Does a 2× difference matter?
Personally, yes. In iterative development ("prompt → wait → think → prompt"), I find the difference between 30s and 60s significantly impacts flow and focus.
Isn't this too small-scale?
Yes — static typing may shine at larger scales. A fair large-scale cross-language benchmark would be valuable. Contributions welcome.
What about ecosystems and runtime performance?
For real projects, framework availability matters — and if runtime speed is essential, a compiled language may be the better choice. This benchmark intentionally avoids external libraries to isolate language-level differences (using a custom hash instead of SHA-256).
Reproducing
ruby benchmark.rb # Run all languages × 3 trials ruby benchmark.rb --lang python --trials 1 # Single language quick test ruby report.rb # Generate results/report.md python3 plot.py # Generate figures/*.png
Requirements: Ruby, Claude Code CLI (claude), and the target language toolchains.
Repository Structure
mainbranch: Benchmark tools, specs, tests, results, and figuresdatabranch (orphan): Generated source code and Claude JSON logs for verification
Summary
At least for prototyping-scale tasks, Ruby, Python, and JavaScript (not TypeScript) appear to be the best fit for Claude Code.
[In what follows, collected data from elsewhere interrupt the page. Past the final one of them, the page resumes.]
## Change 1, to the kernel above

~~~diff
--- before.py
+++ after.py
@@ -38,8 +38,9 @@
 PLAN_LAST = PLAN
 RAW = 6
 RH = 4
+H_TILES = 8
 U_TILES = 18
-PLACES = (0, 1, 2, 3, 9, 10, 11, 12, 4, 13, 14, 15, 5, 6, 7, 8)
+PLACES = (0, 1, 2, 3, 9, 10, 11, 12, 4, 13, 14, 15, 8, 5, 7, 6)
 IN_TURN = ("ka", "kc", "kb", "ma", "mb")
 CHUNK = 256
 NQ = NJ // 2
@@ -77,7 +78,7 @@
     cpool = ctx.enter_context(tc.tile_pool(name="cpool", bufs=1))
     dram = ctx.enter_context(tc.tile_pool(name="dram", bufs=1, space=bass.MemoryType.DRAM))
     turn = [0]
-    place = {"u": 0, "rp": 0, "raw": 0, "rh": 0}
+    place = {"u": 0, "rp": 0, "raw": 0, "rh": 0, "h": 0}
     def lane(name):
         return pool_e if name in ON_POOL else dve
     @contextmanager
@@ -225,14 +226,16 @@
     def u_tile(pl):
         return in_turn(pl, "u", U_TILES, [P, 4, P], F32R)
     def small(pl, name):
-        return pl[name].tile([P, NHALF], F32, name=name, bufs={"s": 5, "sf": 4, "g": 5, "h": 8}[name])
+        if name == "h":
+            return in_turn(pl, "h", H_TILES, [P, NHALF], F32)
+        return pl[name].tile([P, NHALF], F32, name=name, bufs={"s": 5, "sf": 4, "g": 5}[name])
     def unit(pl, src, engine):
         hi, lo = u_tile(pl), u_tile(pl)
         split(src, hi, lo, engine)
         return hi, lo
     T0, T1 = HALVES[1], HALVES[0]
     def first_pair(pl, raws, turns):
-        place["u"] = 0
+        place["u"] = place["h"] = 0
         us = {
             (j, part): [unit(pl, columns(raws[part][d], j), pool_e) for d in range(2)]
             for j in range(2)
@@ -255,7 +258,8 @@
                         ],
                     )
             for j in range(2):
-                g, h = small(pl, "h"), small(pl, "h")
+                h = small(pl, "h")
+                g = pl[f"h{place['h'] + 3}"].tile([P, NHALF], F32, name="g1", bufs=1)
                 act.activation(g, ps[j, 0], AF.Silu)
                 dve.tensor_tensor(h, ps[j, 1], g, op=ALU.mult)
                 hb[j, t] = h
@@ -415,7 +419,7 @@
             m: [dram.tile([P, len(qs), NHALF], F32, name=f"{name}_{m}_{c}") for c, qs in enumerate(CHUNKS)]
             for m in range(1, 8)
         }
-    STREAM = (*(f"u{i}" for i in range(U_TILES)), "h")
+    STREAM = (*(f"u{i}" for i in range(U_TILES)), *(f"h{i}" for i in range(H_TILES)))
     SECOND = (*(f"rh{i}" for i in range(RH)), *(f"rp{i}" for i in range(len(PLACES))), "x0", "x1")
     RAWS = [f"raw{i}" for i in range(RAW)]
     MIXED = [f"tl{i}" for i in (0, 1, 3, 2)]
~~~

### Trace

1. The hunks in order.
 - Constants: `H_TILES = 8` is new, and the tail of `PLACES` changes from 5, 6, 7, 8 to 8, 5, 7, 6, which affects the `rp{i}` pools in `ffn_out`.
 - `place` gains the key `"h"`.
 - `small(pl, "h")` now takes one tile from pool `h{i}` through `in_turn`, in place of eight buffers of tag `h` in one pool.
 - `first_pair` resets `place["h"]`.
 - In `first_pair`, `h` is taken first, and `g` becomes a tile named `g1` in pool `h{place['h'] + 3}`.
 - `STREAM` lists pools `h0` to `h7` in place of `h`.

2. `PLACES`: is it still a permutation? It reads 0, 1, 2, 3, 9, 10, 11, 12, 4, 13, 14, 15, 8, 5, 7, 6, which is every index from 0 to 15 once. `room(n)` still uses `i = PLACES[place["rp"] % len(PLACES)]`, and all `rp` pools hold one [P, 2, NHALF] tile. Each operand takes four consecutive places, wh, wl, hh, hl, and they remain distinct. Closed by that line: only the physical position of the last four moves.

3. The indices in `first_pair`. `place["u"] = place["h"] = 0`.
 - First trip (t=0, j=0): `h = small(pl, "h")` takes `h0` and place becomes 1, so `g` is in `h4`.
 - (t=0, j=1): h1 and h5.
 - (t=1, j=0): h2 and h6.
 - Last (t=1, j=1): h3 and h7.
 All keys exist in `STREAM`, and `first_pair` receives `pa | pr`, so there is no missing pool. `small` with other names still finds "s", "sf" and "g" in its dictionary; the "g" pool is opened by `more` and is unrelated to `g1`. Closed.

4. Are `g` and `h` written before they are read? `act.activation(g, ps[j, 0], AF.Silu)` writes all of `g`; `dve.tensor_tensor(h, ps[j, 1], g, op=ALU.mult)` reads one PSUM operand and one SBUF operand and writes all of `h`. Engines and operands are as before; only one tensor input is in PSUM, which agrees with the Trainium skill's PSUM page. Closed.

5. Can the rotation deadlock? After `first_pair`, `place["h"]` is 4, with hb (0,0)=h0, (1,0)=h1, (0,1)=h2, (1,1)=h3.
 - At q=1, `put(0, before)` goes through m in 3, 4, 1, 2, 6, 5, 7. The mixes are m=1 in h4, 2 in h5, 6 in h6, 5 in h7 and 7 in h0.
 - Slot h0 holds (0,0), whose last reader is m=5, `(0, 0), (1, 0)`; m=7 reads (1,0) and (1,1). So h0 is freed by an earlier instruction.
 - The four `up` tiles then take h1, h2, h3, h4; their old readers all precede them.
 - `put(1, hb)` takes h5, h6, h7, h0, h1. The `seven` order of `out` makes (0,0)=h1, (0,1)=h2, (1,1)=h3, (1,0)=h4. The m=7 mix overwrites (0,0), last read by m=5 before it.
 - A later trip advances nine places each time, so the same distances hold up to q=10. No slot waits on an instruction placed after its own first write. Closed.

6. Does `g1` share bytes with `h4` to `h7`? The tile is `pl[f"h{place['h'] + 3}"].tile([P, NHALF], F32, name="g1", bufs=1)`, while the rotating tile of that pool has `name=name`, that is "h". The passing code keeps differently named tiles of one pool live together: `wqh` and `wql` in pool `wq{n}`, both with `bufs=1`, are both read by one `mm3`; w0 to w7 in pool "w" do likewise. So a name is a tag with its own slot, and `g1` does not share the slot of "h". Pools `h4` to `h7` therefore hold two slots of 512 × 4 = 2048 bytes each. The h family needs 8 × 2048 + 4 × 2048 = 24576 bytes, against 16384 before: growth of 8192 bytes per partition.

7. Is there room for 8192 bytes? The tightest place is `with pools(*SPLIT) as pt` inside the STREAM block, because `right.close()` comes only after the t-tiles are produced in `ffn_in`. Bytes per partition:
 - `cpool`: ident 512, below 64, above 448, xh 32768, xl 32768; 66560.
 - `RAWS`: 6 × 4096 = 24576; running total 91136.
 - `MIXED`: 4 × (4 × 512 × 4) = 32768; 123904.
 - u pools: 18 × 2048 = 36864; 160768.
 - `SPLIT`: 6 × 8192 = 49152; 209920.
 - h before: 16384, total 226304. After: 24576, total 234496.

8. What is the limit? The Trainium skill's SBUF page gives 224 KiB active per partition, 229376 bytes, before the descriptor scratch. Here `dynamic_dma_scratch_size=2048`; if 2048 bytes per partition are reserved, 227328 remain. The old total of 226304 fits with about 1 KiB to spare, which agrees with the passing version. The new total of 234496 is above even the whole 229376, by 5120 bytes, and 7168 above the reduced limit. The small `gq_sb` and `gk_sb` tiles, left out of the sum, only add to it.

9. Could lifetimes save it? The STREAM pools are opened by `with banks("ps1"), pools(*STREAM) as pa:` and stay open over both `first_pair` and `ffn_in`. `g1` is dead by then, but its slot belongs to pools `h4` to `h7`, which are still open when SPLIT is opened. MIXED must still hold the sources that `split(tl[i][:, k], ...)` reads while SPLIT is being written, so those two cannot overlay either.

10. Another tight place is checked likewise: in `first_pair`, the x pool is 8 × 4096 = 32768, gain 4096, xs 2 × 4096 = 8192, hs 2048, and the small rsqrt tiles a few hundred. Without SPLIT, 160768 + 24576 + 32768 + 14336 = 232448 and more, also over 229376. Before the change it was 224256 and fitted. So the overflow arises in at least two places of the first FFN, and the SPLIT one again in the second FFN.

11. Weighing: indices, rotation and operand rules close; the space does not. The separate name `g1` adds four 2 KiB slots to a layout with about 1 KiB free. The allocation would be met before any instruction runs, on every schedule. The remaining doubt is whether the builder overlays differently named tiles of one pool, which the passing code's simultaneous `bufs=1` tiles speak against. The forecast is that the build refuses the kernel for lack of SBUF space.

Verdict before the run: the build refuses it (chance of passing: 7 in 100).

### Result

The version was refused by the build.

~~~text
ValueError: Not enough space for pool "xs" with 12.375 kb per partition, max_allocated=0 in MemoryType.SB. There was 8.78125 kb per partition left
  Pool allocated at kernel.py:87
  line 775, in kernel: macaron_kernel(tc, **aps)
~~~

Static typing may become advantageous at larger scales — someone should test this.
The classic strategy — start with a dynamic language, then migrate to a static one as the project matures — may still be the right call. Coding agents seem very capable at cross-language migration (needs verification), making this an increasingly realistic option.
Notes
- Evaluated in March 2026. Given the pace of AI progress, results may look different in a few months.
- This experiment was supported by the Claude for Open Source Program. Thanks Anthropic for 6 months of free Claude Max 20x!